Instructions to follow: Set the following entries down again exactly, line by line.

Records to use:
+ + + + +
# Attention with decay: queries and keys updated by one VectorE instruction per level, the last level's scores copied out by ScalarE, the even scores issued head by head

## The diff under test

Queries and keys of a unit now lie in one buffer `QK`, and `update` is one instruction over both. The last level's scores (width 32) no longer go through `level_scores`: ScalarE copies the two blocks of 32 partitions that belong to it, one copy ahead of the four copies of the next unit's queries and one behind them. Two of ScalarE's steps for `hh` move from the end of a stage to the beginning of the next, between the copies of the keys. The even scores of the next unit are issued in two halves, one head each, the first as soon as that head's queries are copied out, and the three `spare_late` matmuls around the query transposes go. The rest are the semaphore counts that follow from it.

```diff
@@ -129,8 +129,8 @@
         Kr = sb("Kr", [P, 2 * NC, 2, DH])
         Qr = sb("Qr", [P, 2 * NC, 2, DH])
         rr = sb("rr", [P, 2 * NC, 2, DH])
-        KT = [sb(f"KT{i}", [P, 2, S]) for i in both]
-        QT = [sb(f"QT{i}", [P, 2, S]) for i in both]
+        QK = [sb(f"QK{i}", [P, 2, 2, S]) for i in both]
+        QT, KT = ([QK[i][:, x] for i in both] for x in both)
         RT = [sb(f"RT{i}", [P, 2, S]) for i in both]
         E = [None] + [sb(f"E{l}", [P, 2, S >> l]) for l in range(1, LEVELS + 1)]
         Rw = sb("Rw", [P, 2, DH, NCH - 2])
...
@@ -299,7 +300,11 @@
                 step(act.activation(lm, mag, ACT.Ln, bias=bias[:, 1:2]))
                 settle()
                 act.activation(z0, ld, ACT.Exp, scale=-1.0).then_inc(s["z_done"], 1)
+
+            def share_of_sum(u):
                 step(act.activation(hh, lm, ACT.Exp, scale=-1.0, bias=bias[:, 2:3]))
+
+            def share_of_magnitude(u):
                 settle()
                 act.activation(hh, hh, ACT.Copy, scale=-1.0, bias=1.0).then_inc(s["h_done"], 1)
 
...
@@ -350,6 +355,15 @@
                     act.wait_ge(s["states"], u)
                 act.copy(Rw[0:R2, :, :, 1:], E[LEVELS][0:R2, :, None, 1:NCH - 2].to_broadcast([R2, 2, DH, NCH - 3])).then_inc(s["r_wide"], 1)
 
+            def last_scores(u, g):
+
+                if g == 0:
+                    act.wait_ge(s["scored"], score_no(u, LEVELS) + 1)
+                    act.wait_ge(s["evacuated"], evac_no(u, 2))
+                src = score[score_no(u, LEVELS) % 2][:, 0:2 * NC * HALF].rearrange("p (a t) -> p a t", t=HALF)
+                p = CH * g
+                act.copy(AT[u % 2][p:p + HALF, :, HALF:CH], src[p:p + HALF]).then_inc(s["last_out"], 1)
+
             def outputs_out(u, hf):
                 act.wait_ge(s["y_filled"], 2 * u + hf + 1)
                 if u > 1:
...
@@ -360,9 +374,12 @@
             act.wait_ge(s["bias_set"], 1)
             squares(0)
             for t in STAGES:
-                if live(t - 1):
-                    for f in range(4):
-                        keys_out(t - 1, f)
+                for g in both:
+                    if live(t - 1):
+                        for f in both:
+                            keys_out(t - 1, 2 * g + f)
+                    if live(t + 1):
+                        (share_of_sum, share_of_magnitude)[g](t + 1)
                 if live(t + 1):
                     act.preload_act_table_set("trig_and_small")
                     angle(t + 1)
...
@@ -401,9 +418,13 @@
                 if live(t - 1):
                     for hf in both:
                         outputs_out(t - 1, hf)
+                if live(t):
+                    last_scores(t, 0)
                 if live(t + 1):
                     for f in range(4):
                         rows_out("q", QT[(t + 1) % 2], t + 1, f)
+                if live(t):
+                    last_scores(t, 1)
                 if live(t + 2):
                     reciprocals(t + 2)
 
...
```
+ + + + +
Exercise output:
# Attention with decay: queries and keys updated by one VectorE instruction per level, the last level's scores copied out by ScalarE, the even scores issued head by head

## The diff under test

Queries and keys of a unit now lie in one buffer `QK`, and `update` is one instruction over both. The last level's scores (width 32) no longer go through `level_scores`: ScalarE copies the two blocks of 32 partitions that belong to it, one copy ahead of the four copies of the next unit's queries and one behind them. Two of ScalarE's steps for `hh` move from the end of a stage to the beginning of the next, between the copies of the keys. The even scores of the next unit are issued in two halves, one head each, the first as soon as that head's queries are copied out, and the three `spare_late` matmuls around the query transposes go. The rest are the semaphore counts that follow from it.

```diff
@@ -129,8 +129,8 @@
         Kr = sb("Kr", [P, 2 * NC, 2, DH])
         Qr = sb("Qr", [P, 2 * NC, 2, DH])
         rr = sb("rr", [P, 2 * NC, 2, DH])
-        KT = [sb(f"KT{i}", [P, 2, S]) for i in both]
-        QT = [sb(f"QT{i}", [P, 2, S]) for i in both]
+        QK = [sb(f"QK{i}", [P, 2, 2, S]) for i in both]
+        QT, KT = ([QK[i][:, x] for i in both] for x in both)
         RT = [sb(f"RT{i}", [P, 2, S]) for i in both]
         E = [None] + [sb(f"E{l}", [P, 2, S >> l]) for l in range(1, LEVELS + 1)]
         Rw = sb("Rw", [P, 2, DH, NCH - 2])
...
@@ -299,7 +300,11 @@
                 step(act.activation(lm, mag, ACT.Ln, bias=bias[:, 1:2]))
                 settle()
                 act.activation(z0, ld, ACT.Exp, scale=-1.0).then_inc(s["z_done"], 1)
+
+            def share_of_sum(u):
                 step(act.activation(hh, lm, ACT.Exp, scale=-1.0, bias=bias[:, 2:3]))
+
+            def share_of_magnitude(u):
                 settle()
                 act.activation(hh, hh, ACT.Copy, scale=-1.0, bias=1.0).then_inc(s["h_done"], 1)
 
...
@@ -350,6 +355,15 @@
                     act.wait_ge(s["states"], u)
                 act.copy(Rw[0:R2, :, :, 1:], E[LEVELS][0:R2, :, None, 1:NCH - 2].to_broadcast([R2, 2, DH, NCH - 3])).then_inc(s["r_wide"], 1)
 
+            def last_scores(u, g):
+
+                if g == 0:
+                    act.wait_ge(s["scored"], score_no(u, LEVELS) + 1)
+                    act.wait_ge(s["evacuated"], evac_no(u, 2))
+                src = score[score_no(u, LEVELS) % 2][:, 0:2 * NC * HALF].rearrange("p (a t) -> p a t", t=HALF)
+                p = CH * g
+                act.copy(AT[u % 2][p:p + HALF, :, HALF:CH], src[p:p + HALF]).then_inc(s["last_out"], 1)
+
             def outputs_out(u, hf):
                 act.wait_ge(s["y_filled"], 2 * u + hf + 1)
                 if u > 1:
...
@@ -360,9 +374,12 @@
             act.wait_ge(s["bias_set"], 1)
             squares(0)
             for t in STAGES:
-                if live(t - 1):
-                    for f in range(4):
-                        keys_out(t - 1, f)
+                for g in both:
+                    if live(t - 1):
+                        for f in both:
+                            keys_out(t - 1, 2 * g + f)
+                    if live(t + 1):
+                        (share_of_sum, share_of_magnitude)[g](t + 1)
                 if live(t + 1):
                     act.preload_act_table_set("trig_and_small")
                     angle(t + 1)
...
@@ -401,9 +418,13 @@
                 if live(t - 1):
                     for hf in both:
                         outputs_out(t - 1, hf)
+                if live(t):
+                    last_scores(t, 0)
                 if live(t + 1):
                     for f in range(4):
                         rows_out("q", QT[(t + 1) % 2], t + 1, f)
+                if live(t):
+                    last_scores(t, 1)
                 if live(t + 2):
                     reciprocals(t + 2)
 
...
```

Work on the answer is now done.